Ein blutiger Willkommensgruß

TERROR Es war der schwerste Anschlag der letzten zwei Jahre, unter den Opfern sind viele Frauen und Kinder. Die Bluttat überschattet die Pakistan-Visite von US-Außenministerin Clinton. Auch in Kabul gab es wieder Tote

Im Nordwesten von Pakistan wird auch die Führung von al-Qaida vermutet

AUS DELHI SASCHA ZASTIRAL

Apokalyptische Szene spielen sich am Mittwochmorgen in Peschawar im Nordwesten Pakistans ab: Ein gewaltiger Sprengsatz explodiert auf einem großen Markt im Stadtteil Peepal Mandi in der Altstadt. Die engen Gassen waren, wie an jedem Morgen, mit Menschen überfüllt. Mindestens ein Dutzend Geschäfte liegen in Schutt und Asche. Häuser stehen in Flammen, Menschen ziehen blutüberströmte Verletzte aus den Trümmern. Verzweifelte suchen nach ihren Angehörigen. Mehr als 90 Menschen sind tot, die meisten von ihnen Frauen. Mehr als 150 wurden durch die Explosion verletzt, die von einer Autobombe verursacht wurde.

Es war der schwerste Anschlag in Pakistan seit zwei Jahren. Wegen der Lage von Peschawar – es befindet sich in der Nähe der umkämpften Stammesgebiete an der Grenze zu Afghanistan – ist es hier in diesem Jahr bereits zu mehrere schweren Selbstmord- und Bombenanschlägen der „Tehrik-i-Taliban Pakistan“, der Taliban-Bewegung in Pakistan (TTP), gekommen. Allein in diesem Monat wurde Peschawar bereits fünfmal attackiert. Doch dieser Anschlag hatte vermutlich eine ganz spezielle Adressatin: Denn er hat sich nur wenige Stunden nach der Ankunft von US-Außenministerin Hillary Clinton in Pakistan ereignet.

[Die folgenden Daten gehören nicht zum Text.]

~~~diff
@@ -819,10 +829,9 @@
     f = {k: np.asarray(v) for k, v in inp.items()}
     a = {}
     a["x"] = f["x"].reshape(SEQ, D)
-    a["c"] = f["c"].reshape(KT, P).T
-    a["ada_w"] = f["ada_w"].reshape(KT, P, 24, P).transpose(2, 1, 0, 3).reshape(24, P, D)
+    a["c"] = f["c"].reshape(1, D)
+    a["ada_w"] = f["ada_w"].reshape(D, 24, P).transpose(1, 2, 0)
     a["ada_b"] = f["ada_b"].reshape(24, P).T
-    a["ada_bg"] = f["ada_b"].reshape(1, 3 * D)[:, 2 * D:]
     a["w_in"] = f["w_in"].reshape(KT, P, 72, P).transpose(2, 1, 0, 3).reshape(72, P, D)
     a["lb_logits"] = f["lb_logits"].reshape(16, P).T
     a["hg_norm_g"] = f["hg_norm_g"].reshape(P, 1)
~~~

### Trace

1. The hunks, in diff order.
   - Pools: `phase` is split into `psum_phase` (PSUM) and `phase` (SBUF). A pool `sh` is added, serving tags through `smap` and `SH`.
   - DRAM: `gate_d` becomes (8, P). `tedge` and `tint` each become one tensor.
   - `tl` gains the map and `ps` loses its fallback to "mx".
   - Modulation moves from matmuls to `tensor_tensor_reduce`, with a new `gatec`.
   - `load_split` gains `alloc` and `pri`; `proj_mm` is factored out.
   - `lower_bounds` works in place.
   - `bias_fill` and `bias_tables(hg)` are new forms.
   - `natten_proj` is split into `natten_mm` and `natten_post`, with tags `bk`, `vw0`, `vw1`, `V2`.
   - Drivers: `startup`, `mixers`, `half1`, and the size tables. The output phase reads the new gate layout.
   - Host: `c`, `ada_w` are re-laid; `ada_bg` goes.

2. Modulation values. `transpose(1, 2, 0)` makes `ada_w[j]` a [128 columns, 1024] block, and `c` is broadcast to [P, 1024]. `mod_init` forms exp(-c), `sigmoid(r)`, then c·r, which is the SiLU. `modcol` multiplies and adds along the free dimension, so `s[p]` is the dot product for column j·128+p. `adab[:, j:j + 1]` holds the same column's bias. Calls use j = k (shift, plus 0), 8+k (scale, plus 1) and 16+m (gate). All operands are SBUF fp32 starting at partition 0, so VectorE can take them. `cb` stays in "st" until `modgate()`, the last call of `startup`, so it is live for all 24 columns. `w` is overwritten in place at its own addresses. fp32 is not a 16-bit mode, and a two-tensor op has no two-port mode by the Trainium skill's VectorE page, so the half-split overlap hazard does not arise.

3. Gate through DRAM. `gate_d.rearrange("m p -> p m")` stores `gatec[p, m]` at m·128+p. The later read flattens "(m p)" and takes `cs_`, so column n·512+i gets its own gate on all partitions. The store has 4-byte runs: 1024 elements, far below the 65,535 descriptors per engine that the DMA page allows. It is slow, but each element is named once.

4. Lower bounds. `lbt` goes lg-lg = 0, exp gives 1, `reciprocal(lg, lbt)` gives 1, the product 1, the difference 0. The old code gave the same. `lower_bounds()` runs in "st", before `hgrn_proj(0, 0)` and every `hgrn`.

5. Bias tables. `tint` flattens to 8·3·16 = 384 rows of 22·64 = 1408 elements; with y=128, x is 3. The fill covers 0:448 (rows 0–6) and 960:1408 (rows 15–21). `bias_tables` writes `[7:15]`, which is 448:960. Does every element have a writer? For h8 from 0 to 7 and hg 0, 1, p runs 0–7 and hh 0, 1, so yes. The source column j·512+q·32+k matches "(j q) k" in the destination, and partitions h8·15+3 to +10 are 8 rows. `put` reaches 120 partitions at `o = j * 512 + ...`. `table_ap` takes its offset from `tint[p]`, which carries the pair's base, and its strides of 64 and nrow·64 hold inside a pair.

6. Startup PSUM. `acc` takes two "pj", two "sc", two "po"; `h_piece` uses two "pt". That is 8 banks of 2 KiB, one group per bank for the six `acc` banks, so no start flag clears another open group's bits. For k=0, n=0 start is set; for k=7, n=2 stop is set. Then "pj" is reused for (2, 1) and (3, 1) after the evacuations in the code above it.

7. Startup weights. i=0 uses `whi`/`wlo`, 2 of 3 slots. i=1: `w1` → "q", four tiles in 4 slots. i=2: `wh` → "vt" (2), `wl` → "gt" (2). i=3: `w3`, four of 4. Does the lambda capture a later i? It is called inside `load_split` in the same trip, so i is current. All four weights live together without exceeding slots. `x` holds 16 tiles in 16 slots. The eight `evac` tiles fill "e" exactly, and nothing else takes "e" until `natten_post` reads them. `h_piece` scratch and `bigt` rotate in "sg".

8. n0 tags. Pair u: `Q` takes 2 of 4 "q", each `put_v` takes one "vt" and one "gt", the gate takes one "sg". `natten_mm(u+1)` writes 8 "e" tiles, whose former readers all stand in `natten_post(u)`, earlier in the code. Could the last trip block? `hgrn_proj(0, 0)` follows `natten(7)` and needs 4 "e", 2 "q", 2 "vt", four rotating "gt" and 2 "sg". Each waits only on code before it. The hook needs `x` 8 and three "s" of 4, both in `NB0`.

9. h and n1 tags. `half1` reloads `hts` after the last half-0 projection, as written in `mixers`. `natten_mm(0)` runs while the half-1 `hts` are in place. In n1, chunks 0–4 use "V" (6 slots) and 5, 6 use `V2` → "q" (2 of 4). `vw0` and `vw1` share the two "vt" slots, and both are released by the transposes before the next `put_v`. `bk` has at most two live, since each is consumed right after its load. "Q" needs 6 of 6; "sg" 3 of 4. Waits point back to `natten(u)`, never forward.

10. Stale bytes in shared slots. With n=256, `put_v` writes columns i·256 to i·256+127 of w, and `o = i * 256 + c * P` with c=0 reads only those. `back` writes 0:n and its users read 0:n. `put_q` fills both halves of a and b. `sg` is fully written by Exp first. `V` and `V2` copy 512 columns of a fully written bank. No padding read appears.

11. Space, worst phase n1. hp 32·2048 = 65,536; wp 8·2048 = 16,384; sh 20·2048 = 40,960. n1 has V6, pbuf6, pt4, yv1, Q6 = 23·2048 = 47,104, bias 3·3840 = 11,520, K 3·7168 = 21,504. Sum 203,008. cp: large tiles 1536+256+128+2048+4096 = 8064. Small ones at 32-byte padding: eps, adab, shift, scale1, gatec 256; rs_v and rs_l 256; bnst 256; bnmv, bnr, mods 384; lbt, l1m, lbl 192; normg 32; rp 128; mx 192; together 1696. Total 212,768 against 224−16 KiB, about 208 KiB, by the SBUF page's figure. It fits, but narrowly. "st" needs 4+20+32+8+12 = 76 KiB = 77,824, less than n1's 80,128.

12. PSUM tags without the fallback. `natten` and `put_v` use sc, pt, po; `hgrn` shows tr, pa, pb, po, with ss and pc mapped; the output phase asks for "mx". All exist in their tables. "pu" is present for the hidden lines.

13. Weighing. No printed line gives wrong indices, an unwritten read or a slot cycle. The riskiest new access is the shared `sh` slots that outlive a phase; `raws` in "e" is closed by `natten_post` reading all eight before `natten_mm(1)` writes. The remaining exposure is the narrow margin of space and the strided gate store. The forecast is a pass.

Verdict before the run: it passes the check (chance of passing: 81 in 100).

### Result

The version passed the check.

„Pakistan befindet sich inmitten eines fortgesetzten Kampfes gegen hartnäckige und brutale Extremistengruppen, die unschuldige Menschen töten und Gemeinschaften terrorisieren“, sagte Clinton in Islamabad. Washington stehe „Schulter an Schulter mit dem pakistanischen Volk“ in seinem „Kampf für Frieden und Sicherheit“.

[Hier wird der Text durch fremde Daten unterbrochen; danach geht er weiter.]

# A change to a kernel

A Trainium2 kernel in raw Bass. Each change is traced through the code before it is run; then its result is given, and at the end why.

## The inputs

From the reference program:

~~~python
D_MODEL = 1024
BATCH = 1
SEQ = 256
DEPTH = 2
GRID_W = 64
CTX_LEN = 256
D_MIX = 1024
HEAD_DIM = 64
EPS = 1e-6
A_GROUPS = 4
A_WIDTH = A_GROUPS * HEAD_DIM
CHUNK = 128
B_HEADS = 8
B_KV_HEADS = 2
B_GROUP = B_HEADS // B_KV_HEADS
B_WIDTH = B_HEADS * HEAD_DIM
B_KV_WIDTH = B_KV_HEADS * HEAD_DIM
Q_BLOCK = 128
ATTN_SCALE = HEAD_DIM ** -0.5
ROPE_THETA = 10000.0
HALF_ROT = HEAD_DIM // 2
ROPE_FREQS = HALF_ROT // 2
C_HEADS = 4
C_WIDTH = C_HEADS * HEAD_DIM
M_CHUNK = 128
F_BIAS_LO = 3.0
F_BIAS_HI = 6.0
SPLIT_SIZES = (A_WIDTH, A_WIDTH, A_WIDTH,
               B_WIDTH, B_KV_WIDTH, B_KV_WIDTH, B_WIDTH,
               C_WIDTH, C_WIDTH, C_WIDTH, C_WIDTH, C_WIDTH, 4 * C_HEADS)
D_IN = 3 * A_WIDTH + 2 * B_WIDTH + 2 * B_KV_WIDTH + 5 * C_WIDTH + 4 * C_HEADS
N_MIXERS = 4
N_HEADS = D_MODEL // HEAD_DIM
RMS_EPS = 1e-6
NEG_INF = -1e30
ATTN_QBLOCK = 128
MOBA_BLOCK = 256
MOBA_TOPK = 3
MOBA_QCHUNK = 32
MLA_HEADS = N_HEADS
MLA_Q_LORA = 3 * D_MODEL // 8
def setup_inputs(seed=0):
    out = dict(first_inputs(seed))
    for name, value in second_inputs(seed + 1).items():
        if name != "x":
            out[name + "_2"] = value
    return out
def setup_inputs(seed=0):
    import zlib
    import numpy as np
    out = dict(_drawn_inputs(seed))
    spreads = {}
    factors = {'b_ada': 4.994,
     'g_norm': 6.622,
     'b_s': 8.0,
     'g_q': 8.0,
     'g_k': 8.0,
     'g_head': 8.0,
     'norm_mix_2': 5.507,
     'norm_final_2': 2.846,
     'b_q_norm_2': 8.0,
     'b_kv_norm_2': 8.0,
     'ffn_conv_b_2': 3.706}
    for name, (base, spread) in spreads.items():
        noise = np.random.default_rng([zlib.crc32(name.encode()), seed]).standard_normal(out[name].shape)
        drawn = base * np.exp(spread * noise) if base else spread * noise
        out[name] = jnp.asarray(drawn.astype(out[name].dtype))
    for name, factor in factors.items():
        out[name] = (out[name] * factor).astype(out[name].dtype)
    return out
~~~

Die US-Außenministerin soll unter massiven Sicherheitsvorkehrungen Moscheen und Sufi-Schreine besuchen sowie mit Studenten und paschtunischen Stammesältesten zusammentreffen. Zudem soll sie pakistanischen Journalisten so viele Interviews geben wie noch kein hochrangiger US-Politiker zuvor. Clintons Besuch – es ist bereits ihre fünfte Reise nach Pakistan – ist eine groß angelegte vertrauensbildende Maßnahme.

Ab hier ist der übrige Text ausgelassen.